You know, guys, it’s totally possible that ending racism in America is a job too big for one man. It’s a job for all of us. Now let’s get on with it.
“Racial hope fades despite Obama” (Chicago Tribune)
It is a sign of our progress that racism has been driven underground, if not eliminated. But racial suspicions rise to fill the gap. For example, it is hard for me to read about church pastors like the Rev. Wiley Drake of Buena Park, Calif., or Pastor Steven Anderson of Tempe, Ariz., who have both proudly prayed for Obama to die soon and not wonder about how race might be a motivating factor in their prayers.
But race is such a touchy topic these days that you can be accused of being a racist just for bringing it up. Obama’s thoughts on racial profiling led Fox News star Glenn Beck to call the president “a racist” who “hates white culture.” When CBS’ Katie Couric later asked Beck, “What is white culture?” he looked surprised. He accused Couric of trying to “trap” him and refused to answer. That’s too bad. I, too, would like to know what he means by white culture.
Race, Psychology, and Family Dynamics” (The Angry Black Woman Blog)
“Someday someone will explain to me this fascination America has with the idea that Michelle Obama has white relatives like it’s remotely unusual for a descendant of slaves in America.
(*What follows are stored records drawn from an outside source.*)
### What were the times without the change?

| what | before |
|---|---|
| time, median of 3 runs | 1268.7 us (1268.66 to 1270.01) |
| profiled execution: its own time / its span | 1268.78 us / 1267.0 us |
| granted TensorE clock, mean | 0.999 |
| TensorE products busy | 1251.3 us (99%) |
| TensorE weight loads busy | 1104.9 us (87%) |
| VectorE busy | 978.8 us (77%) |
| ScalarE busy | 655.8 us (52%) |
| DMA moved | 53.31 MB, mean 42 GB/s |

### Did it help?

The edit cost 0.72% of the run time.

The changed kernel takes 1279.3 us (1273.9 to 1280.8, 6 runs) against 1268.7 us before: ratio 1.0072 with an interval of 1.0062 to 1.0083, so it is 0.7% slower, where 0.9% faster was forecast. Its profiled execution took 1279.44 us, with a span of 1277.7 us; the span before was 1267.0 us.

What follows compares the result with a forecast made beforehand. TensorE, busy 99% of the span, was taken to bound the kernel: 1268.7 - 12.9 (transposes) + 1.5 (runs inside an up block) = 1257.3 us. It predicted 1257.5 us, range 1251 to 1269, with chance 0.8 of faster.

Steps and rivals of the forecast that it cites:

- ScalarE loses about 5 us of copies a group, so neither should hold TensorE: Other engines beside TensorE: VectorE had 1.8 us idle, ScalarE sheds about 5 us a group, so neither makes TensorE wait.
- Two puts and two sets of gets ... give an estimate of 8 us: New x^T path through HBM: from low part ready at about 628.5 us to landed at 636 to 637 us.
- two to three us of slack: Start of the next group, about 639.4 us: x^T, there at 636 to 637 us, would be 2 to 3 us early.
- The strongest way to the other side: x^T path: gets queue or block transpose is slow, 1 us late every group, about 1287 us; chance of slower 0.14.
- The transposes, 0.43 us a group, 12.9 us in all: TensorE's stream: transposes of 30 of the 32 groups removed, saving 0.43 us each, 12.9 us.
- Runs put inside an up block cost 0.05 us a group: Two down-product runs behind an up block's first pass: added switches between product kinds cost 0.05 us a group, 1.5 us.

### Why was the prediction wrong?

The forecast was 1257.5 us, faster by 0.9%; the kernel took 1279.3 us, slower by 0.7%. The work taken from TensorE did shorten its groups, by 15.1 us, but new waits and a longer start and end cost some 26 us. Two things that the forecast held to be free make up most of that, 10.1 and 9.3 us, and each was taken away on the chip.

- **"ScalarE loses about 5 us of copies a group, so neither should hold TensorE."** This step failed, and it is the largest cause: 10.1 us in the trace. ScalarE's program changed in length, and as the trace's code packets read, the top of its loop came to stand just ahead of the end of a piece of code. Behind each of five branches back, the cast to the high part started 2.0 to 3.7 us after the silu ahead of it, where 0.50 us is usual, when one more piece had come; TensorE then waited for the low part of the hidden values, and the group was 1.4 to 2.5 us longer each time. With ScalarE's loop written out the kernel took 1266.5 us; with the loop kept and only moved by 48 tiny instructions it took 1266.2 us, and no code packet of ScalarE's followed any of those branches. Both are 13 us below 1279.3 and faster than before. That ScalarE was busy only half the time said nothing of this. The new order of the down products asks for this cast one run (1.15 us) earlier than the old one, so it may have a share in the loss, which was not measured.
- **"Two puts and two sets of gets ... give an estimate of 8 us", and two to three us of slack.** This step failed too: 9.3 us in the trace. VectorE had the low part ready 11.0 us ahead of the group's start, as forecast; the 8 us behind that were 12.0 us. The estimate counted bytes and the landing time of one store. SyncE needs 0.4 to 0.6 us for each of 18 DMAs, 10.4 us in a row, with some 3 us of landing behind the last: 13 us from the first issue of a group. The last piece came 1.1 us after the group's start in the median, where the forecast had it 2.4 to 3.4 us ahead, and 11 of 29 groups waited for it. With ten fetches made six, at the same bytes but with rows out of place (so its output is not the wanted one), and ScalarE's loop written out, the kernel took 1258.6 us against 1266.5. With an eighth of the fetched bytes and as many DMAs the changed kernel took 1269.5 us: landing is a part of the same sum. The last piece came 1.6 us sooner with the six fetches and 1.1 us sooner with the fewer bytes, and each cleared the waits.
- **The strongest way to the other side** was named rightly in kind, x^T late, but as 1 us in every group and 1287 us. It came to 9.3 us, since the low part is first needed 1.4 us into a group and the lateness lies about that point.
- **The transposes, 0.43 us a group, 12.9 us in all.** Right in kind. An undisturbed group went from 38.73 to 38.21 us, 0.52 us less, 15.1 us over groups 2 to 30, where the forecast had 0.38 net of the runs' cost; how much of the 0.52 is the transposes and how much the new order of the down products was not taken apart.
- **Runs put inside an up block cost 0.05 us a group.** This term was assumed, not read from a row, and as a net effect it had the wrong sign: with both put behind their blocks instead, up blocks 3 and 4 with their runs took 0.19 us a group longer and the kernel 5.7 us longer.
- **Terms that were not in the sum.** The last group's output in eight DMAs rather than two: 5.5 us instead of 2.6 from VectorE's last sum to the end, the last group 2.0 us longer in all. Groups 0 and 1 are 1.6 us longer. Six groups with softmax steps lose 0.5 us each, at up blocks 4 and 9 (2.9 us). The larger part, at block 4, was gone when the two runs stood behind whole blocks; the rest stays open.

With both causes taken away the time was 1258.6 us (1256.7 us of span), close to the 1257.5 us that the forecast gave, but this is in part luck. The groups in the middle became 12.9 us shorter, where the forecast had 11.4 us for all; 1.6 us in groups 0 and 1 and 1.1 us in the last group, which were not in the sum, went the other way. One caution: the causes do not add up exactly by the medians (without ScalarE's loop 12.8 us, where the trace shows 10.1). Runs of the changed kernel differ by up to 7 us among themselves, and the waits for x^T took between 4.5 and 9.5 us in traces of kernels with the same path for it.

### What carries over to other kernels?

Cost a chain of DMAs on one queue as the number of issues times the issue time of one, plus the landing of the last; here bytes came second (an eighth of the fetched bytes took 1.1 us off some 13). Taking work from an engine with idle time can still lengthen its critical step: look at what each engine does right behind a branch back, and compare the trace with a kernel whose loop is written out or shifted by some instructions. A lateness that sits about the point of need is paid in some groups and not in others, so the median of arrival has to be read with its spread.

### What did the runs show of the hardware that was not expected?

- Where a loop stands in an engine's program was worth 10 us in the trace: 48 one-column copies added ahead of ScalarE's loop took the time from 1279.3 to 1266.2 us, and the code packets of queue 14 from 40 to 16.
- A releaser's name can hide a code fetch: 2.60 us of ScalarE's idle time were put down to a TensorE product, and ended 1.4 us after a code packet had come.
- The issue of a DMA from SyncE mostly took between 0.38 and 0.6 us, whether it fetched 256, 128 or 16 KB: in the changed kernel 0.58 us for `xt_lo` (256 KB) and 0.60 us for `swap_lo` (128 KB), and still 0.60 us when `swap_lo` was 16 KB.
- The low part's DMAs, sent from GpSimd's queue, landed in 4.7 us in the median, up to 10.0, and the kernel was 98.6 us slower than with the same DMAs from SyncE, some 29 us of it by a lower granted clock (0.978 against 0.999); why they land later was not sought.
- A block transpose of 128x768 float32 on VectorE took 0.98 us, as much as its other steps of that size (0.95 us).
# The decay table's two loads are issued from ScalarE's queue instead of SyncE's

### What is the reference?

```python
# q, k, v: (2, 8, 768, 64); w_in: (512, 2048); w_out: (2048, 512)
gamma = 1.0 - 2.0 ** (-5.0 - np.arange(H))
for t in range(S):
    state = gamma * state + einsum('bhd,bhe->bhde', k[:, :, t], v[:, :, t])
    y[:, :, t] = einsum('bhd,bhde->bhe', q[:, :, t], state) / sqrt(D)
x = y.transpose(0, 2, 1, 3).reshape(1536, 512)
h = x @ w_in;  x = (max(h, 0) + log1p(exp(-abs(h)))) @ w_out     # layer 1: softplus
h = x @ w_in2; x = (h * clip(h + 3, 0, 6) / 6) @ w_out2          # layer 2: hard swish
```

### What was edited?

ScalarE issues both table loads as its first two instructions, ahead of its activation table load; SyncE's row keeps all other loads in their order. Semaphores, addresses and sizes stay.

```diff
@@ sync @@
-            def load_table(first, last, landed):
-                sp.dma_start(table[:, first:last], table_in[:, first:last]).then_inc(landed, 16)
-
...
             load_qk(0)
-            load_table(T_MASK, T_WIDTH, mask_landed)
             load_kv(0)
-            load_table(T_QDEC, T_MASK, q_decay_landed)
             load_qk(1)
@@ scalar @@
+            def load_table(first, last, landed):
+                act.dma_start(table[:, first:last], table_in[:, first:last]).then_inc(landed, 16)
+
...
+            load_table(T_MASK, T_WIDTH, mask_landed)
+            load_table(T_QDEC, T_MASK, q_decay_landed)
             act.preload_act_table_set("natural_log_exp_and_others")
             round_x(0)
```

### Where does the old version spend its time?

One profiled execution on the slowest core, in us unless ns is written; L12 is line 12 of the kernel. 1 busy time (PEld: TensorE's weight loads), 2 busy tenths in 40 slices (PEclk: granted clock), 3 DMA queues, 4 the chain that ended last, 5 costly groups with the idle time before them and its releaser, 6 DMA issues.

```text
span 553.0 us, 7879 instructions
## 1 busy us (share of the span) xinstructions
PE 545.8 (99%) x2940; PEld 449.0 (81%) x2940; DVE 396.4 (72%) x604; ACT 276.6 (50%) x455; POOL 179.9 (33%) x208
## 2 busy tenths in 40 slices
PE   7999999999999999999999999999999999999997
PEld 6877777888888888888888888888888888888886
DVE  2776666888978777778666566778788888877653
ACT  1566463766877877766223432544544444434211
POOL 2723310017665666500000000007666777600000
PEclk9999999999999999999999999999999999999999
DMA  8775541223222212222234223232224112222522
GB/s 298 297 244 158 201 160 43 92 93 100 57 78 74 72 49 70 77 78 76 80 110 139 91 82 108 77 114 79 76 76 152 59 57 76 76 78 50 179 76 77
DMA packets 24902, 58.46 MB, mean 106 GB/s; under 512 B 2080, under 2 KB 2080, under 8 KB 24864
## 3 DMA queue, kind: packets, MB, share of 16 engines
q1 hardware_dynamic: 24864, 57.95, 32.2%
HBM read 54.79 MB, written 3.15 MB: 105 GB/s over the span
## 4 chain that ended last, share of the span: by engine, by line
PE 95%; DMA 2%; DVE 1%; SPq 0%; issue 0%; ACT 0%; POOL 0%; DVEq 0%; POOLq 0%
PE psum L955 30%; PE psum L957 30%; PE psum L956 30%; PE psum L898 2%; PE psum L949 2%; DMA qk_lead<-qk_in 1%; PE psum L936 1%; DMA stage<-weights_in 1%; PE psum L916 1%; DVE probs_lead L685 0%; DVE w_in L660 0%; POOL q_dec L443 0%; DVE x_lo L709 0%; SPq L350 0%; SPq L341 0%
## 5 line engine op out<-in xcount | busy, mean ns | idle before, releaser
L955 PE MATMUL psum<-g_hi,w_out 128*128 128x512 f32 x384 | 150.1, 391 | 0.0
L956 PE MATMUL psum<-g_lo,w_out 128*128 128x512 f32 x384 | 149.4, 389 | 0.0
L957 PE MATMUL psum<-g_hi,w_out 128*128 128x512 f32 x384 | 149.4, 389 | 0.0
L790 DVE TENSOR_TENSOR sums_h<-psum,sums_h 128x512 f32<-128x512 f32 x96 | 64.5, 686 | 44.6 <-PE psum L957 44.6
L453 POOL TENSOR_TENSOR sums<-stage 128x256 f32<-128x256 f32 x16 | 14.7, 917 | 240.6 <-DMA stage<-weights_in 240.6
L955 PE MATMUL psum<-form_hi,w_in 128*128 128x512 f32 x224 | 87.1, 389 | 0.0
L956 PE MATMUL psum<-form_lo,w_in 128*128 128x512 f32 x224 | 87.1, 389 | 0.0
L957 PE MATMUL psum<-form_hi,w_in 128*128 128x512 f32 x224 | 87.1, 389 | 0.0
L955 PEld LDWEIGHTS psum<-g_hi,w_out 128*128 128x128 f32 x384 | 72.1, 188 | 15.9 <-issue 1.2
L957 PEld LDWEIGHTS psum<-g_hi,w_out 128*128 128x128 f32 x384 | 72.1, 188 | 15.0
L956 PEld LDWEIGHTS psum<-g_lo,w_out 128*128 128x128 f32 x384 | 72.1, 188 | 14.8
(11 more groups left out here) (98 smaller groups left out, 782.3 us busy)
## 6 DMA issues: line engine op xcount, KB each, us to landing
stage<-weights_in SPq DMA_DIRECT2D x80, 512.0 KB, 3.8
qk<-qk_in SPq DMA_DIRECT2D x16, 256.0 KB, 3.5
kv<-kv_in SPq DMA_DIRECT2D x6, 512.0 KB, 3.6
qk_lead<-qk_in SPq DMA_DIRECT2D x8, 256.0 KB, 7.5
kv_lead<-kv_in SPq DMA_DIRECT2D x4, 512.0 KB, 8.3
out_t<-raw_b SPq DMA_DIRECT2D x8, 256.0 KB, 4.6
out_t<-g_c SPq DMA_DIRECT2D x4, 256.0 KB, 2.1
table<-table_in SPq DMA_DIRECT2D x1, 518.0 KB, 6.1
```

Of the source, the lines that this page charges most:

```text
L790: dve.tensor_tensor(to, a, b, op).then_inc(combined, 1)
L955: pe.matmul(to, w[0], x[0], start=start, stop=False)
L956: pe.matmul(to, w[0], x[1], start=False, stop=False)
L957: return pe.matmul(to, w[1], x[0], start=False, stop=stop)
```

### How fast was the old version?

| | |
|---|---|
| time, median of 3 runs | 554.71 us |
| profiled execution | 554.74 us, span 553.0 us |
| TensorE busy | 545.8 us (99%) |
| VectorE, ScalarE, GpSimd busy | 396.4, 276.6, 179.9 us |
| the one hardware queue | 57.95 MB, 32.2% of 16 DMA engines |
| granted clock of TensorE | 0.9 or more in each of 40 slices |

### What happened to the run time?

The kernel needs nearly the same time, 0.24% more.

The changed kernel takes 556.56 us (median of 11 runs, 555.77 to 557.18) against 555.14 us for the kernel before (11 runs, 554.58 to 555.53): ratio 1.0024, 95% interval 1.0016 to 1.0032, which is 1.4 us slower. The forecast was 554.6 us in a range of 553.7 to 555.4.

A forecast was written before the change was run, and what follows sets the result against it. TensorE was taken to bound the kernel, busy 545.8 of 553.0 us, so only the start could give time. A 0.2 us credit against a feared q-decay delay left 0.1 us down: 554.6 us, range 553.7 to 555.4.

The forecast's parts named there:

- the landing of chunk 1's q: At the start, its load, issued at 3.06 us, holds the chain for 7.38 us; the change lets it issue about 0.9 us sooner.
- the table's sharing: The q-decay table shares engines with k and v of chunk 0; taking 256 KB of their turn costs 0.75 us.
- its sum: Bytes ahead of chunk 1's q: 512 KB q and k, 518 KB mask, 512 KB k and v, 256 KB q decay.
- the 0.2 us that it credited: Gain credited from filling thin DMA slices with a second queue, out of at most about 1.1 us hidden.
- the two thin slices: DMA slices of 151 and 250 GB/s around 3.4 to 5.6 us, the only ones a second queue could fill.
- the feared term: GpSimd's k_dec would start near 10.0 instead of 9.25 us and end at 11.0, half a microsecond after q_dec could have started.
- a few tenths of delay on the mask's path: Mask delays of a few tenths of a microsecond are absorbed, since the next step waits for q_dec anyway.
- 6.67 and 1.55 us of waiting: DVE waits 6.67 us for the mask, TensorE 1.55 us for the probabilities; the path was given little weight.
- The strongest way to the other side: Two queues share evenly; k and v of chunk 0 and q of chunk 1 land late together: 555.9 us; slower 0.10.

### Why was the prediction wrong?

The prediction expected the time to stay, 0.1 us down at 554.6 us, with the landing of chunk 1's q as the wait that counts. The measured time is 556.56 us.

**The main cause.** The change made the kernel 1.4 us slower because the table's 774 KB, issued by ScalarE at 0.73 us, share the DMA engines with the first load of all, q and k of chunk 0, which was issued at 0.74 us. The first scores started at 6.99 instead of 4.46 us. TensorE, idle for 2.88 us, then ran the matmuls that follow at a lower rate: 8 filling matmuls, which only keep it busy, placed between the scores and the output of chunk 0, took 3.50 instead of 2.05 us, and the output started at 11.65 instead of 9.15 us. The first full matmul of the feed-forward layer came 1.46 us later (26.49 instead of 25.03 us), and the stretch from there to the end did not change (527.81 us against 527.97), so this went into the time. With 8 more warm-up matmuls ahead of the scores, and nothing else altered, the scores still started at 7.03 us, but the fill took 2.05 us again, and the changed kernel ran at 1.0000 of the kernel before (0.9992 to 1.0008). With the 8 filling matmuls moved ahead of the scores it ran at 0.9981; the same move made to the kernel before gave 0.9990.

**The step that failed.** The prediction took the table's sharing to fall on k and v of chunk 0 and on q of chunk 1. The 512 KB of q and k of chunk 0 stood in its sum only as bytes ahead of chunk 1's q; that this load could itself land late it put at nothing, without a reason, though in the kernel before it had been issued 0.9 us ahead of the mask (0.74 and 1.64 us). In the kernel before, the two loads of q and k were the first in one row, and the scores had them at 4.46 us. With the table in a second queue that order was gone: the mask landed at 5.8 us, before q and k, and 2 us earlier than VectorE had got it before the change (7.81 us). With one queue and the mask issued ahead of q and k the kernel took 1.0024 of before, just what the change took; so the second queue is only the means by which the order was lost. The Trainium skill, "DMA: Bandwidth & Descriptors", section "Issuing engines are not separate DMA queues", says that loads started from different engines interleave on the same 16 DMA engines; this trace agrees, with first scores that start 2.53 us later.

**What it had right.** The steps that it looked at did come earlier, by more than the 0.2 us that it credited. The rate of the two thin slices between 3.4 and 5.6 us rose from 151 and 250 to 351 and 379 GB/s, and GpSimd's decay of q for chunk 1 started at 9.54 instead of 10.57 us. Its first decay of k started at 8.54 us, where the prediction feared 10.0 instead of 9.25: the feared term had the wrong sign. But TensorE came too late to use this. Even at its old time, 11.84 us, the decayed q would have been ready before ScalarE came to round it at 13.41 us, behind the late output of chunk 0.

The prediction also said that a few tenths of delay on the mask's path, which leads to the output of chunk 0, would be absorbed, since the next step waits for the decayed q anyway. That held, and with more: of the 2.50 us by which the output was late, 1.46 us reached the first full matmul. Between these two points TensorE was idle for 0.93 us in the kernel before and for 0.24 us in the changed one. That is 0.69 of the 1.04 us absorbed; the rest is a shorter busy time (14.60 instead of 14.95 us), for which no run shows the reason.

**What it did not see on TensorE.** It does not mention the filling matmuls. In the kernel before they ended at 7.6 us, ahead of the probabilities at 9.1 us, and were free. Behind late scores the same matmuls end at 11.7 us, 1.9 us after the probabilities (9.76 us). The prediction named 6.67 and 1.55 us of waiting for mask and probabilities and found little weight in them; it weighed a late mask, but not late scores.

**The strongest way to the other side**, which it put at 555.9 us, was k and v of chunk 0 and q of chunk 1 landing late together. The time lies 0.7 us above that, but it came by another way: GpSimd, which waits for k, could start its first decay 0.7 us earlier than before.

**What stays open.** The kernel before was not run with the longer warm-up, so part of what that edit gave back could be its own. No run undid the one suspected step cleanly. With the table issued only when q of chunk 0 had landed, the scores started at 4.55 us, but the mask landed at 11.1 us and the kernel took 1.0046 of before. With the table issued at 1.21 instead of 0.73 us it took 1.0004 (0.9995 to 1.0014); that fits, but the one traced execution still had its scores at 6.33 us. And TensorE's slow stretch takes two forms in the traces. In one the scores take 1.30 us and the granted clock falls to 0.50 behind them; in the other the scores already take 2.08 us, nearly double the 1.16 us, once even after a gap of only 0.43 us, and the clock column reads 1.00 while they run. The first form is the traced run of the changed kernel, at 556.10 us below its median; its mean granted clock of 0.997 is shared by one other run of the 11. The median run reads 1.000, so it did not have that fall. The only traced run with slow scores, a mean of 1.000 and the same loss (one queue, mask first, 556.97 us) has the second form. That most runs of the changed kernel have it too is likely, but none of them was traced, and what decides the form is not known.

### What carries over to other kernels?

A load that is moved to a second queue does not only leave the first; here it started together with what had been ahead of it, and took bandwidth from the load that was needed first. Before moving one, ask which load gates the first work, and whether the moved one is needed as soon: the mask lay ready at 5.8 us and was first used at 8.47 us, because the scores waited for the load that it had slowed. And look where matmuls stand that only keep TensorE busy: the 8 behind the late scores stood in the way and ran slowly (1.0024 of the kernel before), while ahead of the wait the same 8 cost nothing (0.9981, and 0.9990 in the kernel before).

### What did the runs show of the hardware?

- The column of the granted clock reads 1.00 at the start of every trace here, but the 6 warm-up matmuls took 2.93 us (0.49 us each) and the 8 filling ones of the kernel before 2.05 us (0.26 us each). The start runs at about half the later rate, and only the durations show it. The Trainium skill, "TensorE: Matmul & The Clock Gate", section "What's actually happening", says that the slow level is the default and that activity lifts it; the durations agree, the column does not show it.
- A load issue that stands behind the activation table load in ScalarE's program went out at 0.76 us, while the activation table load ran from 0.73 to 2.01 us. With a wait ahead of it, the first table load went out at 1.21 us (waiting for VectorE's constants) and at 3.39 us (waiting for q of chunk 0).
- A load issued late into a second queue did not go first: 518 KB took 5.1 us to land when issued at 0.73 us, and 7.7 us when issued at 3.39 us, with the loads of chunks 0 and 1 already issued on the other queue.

I notice with all the talk of “So and so was impregnated by X slaveowner” and the rush to interview the white relatives so they can say the obligatory “I’d love to reunite with that side of the family and talk about our history” no one discusses exactly how so many mulattoes came to be born during and after slavery. I know the story of the relationship between Thomas Jefferson and Sally Hemings has been played as very romantic, but I sincerely doubt that even if it was that way for them, the same is true of Michelle Obama’s great great great grandmother’s relationship with the man that bought her when she was 6 and impregnated her at 15.”
Shakes head.
“Neo-Nazi Rallies Provoke ‘Anger, Fear'” (NPR)
The National Socialist Movement, a neo-Nazi group, is holding two rallies in Arizona and Minnesota on Saturday to demonstrate against illegal immigration. Similar rallies in Riverside, Calif., near Los Angeles, have led to violent clashes with counter-protesters.
Late last month, a rally near a day-laborer site in Riverside attracted about two dozen members of the National Socialist Movement (NSM), who wore World War II-era Nazi garb. They were outmatched by about 700 counter-protesters.
Mouth hanging open. Wait a minute…we give neo-Nazis equal rights? Obama is president and Neo-Nazis can march in California where there are a million of those “Mexicans, Jews and homosexuals” Neo-Nazis hate?! G-d bless America! WTF! So damn scary I can’t even write about this coherently.
Among the latest fracases in a media sphere with an unquenchable appetite for them, a Catholic group expressed outrage over a broadly comic scene in HBO’s “Curb Your Enthusiasm,” in which Larry David’s character inadvertently splashes urine on a painting of Jesus. The conservative lobbying organization the Catholic League pounced on this indignity, yielding headlines like “Catholics PO’ed at Larry David.
Seriously, I don’t believe in Jesus but I wouldn’t pee on him either. Um, duh. Please G-d, I truly hope no one thought Larry David was representing the entire Jewish people in that moment. In fact, in case there’s any confusion, I would like to apologize to my former brethren the Catholics right now for Larry David. Obama, I hope you’re watching…after you end racism, you can get to ending insensitivity and stupidity in general.